Les deux personnes qui ont été libérées ont refusé de dire ce qui s’était passé et l’affaire a été examinée par six procureurs et huit policiers enquêteurs, a déclaré Magana.

« Nous n’avons rien trouvé »

Azulema Estrada, 49 ans, a appris par elle-même les lois et les techniques d’excavation nécessaires pour rechercher Ivan Alfredo, disparu en 2020 à l’âge de 30 ans.
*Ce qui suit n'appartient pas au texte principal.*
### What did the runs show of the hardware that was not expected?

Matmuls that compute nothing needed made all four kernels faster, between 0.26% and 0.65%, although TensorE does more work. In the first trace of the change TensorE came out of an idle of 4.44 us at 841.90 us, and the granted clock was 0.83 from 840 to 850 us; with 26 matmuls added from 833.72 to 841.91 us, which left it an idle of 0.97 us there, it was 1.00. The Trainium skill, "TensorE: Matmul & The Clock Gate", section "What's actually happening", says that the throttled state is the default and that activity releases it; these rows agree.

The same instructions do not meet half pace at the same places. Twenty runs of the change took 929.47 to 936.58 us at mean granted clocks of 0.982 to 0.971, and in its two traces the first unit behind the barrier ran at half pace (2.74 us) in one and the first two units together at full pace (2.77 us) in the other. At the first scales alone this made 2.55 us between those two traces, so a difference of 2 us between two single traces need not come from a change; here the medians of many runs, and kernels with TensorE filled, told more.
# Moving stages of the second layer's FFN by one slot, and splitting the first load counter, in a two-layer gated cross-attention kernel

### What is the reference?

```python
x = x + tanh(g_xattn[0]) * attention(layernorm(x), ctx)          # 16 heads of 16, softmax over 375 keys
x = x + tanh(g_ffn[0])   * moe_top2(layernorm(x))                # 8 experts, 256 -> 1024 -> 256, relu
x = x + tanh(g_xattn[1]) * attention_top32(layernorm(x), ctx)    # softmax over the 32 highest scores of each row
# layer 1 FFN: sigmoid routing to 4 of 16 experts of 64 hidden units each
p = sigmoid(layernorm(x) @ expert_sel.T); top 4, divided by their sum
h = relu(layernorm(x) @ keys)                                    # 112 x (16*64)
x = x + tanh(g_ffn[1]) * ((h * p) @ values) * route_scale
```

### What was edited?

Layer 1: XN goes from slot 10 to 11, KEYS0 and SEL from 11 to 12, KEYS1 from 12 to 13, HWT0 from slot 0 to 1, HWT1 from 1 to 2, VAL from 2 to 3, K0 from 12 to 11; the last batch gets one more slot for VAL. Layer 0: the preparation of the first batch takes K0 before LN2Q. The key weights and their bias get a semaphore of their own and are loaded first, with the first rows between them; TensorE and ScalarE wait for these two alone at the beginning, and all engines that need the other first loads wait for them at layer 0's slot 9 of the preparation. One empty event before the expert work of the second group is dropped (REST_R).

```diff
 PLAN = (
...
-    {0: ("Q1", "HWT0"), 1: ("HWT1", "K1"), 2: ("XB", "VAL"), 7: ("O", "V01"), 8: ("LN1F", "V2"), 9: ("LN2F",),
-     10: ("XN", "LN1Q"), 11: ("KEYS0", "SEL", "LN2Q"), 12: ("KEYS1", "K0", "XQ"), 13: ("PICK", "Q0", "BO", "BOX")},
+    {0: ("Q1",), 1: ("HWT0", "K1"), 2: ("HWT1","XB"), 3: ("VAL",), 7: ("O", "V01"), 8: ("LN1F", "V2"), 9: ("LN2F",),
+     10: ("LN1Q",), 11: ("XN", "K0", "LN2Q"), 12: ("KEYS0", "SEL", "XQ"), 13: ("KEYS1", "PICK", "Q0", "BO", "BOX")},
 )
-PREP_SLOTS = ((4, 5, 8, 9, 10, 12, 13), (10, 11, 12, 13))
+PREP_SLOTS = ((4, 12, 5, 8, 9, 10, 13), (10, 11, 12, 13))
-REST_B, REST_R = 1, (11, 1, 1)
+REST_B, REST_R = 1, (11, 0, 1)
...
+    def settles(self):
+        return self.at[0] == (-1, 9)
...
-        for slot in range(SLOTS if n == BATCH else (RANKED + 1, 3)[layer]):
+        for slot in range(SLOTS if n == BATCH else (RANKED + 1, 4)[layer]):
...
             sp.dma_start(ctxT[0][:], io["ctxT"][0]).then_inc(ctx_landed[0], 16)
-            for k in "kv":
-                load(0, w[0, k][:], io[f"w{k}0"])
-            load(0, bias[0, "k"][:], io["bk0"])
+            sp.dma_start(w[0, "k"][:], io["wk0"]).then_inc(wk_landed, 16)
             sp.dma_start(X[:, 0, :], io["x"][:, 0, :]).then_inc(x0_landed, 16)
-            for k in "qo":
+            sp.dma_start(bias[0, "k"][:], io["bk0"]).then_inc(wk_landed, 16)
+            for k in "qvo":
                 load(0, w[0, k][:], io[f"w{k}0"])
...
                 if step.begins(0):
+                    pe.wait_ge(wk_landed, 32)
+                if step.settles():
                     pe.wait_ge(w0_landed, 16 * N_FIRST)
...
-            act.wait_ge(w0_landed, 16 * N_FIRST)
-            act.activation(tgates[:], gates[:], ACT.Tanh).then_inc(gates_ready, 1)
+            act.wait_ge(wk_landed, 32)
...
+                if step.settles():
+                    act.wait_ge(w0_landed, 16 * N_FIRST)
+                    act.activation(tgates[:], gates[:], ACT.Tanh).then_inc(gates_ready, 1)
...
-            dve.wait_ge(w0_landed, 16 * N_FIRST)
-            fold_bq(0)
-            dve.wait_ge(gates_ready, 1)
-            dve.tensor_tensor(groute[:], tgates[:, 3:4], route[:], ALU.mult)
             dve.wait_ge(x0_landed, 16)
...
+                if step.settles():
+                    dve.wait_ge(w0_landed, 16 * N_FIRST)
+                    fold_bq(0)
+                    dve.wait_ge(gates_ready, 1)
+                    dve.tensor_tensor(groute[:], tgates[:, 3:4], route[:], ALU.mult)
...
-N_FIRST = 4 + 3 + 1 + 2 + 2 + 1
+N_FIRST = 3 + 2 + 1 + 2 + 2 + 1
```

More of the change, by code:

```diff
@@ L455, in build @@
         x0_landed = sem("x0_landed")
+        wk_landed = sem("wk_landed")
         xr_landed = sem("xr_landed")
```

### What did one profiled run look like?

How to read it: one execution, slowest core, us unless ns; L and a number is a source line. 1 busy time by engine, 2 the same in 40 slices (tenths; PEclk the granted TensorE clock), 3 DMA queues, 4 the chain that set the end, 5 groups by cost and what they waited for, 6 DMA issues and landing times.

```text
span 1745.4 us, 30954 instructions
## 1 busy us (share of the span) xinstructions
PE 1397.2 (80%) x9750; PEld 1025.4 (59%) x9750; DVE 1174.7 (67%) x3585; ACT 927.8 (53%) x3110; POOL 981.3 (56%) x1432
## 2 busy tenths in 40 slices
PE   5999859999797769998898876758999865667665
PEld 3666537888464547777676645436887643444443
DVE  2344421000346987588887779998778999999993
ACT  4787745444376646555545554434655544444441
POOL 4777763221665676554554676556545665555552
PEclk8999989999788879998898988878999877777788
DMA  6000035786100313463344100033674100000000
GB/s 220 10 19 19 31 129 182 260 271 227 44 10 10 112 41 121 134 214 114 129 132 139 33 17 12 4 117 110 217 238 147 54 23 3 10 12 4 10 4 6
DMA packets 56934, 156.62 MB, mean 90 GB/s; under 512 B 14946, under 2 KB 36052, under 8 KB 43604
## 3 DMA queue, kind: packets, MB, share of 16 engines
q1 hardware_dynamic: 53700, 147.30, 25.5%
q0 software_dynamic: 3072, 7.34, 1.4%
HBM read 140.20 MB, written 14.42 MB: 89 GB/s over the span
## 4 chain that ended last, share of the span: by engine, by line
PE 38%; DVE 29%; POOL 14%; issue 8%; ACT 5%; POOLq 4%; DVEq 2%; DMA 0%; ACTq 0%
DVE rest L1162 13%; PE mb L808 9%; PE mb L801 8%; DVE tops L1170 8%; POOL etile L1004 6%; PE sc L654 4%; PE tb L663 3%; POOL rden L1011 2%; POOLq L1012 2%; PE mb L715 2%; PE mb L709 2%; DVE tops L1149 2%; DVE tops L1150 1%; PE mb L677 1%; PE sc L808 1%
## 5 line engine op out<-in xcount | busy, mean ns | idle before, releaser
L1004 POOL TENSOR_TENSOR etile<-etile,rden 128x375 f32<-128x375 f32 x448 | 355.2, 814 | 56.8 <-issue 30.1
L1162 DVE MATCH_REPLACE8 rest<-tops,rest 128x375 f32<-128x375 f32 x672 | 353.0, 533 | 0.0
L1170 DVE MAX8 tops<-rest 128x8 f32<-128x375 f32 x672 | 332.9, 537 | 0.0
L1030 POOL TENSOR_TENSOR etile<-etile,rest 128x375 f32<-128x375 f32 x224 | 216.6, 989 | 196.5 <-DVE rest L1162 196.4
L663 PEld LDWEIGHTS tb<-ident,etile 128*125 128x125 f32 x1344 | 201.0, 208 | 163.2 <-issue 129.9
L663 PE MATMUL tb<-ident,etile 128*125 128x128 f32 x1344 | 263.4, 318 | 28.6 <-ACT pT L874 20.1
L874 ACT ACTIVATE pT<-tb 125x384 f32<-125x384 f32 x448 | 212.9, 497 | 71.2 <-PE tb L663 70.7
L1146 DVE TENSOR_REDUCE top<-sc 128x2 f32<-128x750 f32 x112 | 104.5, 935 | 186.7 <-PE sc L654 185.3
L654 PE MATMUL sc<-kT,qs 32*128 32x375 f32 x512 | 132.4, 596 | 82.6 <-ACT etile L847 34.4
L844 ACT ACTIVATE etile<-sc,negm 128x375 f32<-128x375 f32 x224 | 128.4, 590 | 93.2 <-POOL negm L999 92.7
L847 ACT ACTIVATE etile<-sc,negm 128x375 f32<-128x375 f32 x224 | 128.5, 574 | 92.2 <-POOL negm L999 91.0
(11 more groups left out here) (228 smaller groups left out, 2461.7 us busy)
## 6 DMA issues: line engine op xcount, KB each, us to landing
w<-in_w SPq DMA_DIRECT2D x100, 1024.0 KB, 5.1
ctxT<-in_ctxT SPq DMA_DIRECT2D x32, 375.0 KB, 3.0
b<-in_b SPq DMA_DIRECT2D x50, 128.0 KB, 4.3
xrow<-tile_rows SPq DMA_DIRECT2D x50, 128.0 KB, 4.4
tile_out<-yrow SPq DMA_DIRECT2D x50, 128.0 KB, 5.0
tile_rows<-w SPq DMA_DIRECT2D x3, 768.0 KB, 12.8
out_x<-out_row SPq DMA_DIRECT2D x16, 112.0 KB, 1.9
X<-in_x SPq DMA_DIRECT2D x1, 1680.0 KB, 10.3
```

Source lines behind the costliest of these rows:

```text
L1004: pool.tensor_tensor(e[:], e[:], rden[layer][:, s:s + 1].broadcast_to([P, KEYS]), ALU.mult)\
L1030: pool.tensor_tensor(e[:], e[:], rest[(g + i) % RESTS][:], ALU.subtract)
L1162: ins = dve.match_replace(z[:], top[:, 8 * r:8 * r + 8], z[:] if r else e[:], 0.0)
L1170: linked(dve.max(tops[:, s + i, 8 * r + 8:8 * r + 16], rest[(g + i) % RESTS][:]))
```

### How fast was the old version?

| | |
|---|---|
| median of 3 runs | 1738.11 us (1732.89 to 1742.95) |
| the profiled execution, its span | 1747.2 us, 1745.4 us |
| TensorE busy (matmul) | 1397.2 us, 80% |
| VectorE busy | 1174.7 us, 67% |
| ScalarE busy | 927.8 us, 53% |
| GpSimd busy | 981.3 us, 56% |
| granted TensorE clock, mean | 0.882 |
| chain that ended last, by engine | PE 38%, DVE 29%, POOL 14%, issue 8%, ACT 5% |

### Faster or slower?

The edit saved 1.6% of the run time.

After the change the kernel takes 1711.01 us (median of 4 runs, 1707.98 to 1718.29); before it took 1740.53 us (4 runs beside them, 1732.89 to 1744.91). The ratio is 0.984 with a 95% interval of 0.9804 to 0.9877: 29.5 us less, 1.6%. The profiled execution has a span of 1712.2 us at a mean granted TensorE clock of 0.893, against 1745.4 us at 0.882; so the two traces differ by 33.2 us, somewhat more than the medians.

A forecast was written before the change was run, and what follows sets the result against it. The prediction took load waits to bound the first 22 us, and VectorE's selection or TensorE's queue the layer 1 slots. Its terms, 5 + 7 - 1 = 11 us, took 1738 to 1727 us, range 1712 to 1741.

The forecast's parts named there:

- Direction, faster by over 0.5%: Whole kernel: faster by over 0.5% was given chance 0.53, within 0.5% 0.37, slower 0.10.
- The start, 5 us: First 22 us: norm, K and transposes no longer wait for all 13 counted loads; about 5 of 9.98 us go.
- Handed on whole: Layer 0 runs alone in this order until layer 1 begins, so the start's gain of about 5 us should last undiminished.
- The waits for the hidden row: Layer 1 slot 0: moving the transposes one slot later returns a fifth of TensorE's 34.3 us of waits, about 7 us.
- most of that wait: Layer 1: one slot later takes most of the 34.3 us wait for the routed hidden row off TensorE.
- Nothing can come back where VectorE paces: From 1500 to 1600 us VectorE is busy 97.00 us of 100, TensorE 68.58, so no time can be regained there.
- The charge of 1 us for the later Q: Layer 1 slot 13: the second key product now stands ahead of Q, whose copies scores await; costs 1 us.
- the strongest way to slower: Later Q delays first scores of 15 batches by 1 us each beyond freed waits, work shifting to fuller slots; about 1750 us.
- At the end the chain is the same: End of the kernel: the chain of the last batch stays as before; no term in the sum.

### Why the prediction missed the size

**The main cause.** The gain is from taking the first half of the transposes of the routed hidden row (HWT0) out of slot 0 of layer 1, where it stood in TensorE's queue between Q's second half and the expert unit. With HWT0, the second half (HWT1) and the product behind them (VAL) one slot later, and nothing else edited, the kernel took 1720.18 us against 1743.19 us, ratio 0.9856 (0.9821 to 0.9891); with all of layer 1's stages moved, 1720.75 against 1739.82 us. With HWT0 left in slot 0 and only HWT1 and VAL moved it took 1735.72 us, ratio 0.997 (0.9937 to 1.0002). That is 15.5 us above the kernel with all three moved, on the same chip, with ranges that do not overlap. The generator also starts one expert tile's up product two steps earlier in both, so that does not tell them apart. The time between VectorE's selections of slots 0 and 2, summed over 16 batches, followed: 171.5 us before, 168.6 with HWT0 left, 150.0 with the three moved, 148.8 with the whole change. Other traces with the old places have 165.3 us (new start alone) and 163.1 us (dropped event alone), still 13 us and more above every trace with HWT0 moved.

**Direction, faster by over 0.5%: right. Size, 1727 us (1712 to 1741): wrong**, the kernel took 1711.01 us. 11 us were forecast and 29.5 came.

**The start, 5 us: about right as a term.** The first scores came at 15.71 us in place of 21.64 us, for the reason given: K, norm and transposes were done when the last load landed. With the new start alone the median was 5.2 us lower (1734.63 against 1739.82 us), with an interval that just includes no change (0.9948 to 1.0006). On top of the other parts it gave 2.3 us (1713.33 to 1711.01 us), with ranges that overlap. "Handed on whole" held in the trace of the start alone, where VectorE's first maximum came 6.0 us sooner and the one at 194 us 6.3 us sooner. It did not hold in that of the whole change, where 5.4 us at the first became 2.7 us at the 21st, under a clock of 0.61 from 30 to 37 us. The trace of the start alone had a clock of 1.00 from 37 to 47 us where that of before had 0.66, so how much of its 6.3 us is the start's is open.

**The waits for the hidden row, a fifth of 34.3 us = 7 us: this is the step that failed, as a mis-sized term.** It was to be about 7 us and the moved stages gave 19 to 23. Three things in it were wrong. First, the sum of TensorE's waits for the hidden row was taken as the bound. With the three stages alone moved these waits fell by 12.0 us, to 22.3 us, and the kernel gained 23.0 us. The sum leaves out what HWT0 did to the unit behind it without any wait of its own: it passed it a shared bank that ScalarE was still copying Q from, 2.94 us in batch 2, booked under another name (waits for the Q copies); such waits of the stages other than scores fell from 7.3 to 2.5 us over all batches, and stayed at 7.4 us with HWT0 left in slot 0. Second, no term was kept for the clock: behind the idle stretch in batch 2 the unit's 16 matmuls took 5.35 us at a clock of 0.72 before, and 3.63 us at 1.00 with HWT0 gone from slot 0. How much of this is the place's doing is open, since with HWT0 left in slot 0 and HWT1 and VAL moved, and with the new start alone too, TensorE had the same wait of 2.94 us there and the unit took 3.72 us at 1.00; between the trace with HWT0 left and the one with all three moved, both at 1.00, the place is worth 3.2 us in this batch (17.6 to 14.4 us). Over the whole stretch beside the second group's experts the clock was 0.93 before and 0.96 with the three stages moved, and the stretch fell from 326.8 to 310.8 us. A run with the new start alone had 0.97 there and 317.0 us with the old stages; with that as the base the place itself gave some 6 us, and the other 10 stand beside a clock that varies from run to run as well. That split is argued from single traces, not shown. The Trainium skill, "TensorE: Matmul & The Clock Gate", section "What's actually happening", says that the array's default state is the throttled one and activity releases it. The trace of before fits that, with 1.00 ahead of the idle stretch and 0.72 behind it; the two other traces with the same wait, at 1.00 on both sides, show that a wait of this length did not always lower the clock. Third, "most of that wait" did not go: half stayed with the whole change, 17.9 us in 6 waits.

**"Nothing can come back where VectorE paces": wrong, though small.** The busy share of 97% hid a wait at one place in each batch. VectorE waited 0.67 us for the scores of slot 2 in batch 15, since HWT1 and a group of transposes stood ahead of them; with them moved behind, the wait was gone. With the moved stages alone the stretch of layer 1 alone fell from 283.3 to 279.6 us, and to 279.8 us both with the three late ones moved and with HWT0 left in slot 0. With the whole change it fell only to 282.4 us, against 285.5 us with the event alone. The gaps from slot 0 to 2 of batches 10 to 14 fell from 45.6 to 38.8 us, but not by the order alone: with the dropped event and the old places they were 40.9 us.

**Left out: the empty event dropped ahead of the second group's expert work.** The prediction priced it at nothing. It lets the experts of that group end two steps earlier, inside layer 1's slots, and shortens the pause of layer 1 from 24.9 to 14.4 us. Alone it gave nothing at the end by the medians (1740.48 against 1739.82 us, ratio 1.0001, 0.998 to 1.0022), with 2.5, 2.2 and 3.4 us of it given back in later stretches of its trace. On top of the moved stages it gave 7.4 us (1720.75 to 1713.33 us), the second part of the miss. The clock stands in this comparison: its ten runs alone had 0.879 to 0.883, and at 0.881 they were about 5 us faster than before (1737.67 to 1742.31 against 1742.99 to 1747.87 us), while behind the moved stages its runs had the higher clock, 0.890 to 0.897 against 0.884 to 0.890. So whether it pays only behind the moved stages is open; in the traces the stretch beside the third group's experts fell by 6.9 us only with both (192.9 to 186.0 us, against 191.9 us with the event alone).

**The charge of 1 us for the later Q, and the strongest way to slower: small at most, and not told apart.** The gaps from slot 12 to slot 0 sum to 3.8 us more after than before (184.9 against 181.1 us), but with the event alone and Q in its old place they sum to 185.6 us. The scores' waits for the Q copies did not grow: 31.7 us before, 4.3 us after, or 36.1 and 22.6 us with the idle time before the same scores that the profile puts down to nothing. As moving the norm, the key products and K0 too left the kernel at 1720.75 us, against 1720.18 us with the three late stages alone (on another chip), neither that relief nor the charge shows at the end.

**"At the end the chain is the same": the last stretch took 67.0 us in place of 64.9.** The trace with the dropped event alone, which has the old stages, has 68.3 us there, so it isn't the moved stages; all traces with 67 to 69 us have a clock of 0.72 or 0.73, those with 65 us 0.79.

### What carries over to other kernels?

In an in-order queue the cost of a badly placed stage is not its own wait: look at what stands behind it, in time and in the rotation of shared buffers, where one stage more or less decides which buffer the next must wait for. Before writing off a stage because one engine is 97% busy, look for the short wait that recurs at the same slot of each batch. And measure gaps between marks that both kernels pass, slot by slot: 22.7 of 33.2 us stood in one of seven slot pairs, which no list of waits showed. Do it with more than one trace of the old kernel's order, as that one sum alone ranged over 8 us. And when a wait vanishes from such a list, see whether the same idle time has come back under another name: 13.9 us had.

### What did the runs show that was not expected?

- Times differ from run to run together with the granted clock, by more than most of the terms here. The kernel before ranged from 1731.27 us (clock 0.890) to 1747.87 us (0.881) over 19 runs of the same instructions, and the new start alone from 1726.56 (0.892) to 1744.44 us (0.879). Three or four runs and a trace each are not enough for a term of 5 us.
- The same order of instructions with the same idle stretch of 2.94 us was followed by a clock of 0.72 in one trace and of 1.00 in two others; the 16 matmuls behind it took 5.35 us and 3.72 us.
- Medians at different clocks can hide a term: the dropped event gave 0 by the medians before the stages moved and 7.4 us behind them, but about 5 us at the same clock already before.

Son fils a été emmené par des hommes armés à son domicile dans l’État de Sonora, dans le nord du pays, avec sa compagne.

Une recherche d’une colline où leurs restes sont soupçonnés d’être enterrés n’a pas pu couvrir tout le terrain, et lorsque des vigies travaillant pour des cartels de la drogue les ont repérés, il est devenu trop difficile de revenir.

Azulema Estrada affiche une affiche demandant des informations sur son fils Ivan Alfredo, l'une des plus de 95 000 personnes portées disparues au Mexique
Azulema Estrada affiche une affiche demandant des informations sur son fils Ivan Alfredo, l’une des plus de 95 000 personnes portées disparues au Mexique ULISES RUIZ AFP

« Malheureusement, nous n’avons rien trouvé », a-t-elle déclaré.

Au Mexique, même la recherche des disparus peut comporter des risques importants.

Les disparitions ont commencé pendant la soi-disant sale guerre des autorités mexicaines contre les mouvements révolutionnaires des années 1960-1980.

Ils ont grimpé en flèche après que le gouvernement a lancé une offensive militaire contre les cartels de la drogue en 2006, depuis lors, plus de 340 000 personnes ont été assassinées dans une spirale de violence.

Selon le gouvernement, il y a environ 37 000 cadavres non identifiés non réclamés dans les services médico-légaux, bien que les militants pensent que ce nombre est supérieur à 50 000.

Les autorités visent à utiliser les tests génétiques pour réunir davantage de parents avec les restes de leurs enfants.

Mais en attendant, les morgues débordant, certains cadavres sont enterrés avant de pouvoir être identifiés.